Many investors were shocked to see their debt mutual fund NAV fall last week ( 9-13th Mar 2020) along with equity funds. Regardless of whether they were credit risk funds or banking and PSU funds the NAV fell. Many were left wondering, “which bond defaulted?”. Debt fund NAVs can fall due to a variety of reasons. Here is the reason for last weeks fall.
Debt fund investors should understand that the NAV of a debt fund can change in three primary ways: (a) To reflect the interest income the bond in the folio receive, the NAV will increase a little each business day. (b) Longer the duration of the bond in the portfolio, the more sensitive it will be to demand and supply changes. (c) NAV can change when the credit rating of the fund changes.
Update 20th March 2020: Also read:Why Liquid funds and money market funds also fell in the last few days
What happened in the bond market last week was a change in demand and supply. Foreign Portfolio Investors started selling Indian bonds resulting in a sudden loss of demand. When demand goes down, bond prices go down, the NAV goes down.
Market demand and supply is measured with the Bond yield = interest income/ current price. When prices fall, the yield shoots up.
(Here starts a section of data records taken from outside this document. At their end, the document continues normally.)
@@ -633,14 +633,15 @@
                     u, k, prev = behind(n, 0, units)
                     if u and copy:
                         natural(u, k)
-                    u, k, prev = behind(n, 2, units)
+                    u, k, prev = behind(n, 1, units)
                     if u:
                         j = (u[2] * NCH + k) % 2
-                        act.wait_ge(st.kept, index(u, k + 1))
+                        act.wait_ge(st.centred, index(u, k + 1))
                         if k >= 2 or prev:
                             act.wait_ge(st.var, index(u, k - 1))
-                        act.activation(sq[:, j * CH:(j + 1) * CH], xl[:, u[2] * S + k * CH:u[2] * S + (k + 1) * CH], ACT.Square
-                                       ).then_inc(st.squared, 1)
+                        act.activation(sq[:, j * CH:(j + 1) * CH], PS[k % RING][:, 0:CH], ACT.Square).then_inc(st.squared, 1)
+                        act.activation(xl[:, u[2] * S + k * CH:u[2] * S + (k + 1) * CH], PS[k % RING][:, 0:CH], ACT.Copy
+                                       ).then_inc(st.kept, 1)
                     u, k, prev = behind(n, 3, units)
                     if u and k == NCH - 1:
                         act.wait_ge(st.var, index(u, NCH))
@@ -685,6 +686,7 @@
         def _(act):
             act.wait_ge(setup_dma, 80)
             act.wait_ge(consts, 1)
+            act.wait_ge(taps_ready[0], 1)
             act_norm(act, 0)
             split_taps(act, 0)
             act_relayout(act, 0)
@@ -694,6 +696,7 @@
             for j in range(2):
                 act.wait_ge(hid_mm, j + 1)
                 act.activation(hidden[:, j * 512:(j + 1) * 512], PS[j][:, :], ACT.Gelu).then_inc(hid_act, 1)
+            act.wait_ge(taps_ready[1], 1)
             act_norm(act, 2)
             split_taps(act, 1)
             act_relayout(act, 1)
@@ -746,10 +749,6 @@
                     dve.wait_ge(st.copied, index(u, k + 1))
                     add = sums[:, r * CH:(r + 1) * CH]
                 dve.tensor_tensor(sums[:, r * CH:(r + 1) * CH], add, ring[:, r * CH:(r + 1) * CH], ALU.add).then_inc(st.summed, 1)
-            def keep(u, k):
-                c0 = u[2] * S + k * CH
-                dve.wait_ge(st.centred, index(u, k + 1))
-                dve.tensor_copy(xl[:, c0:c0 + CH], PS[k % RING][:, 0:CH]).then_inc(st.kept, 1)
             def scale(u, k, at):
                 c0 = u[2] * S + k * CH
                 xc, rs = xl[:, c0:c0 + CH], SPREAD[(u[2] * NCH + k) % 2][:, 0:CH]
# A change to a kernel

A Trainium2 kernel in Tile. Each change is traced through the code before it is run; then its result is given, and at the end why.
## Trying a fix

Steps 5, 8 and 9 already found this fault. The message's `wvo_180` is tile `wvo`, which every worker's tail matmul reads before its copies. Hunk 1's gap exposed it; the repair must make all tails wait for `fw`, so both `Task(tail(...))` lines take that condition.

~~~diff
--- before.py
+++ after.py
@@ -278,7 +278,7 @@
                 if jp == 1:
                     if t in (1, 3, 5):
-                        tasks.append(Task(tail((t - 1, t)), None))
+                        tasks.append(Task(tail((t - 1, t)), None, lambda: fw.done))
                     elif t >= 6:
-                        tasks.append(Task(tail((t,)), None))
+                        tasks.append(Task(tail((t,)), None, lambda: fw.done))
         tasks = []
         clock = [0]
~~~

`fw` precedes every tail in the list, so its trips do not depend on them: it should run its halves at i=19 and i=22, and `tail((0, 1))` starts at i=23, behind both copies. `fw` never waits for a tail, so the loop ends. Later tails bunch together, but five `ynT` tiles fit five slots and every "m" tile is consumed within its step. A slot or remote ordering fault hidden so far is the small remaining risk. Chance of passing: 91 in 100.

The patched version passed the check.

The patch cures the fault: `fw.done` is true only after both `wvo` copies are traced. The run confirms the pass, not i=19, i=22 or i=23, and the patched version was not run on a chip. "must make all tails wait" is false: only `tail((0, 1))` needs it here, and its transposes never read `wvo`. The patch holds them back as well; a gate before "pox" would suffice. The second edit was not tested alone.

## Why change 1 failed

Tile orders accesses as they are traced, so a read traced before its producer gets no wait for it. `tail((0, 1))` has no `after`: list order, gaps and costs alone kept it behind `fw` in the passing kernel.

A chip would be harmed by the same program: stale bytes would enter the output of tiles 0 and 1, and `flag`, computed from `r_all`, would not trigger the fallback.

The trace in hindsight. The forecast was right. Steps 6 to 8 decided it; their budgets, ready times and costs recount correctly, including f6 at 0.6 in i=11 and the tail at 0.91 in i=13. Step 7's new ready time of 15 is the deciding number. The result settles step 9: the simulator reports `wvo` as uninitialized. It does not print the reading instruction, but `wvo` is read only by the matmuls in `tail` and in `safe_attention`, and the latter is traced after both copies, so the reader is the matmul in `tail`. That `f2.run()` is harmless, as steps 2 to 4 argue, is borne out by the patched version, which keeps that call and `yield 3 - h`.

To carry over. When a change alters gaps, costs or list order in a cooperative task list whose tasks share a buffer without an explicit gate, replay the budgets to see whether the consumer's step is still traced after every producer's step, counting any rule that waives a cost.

Longer the duration of the bond, more will be the fall in price if demand falls, more will be the increase in yield, more will be the fall in NAV.
It does not matter if the bond is gilt or AAA-rated. A sudden mismatch of sellers and buyers (sellers > buyers) will lead to a fall in the NAV. The image above shows how the five-year gilt yield shot up in the last few days resulting in trailing one-week (one-month) negative debt fund returns. It would also affect hybrid funds to varying extents.
The corresponding picture for the ten-year gilt is shown below. A corresponding and proportional variation will be in seen in bonds of different duration and different credit rating. Data source: Investing.com.
To understand how debt funds holding longer duration bonds are affected more, this is a plot of last one-week debt fund returns vs average portfolio maturity in years (x-axis). Data source: Value research.
Only funds holding short-term bonds like overnight funds, liquid funds, money market funds were largely spared. Notice how the fall in NAV increases as the average maturity increases.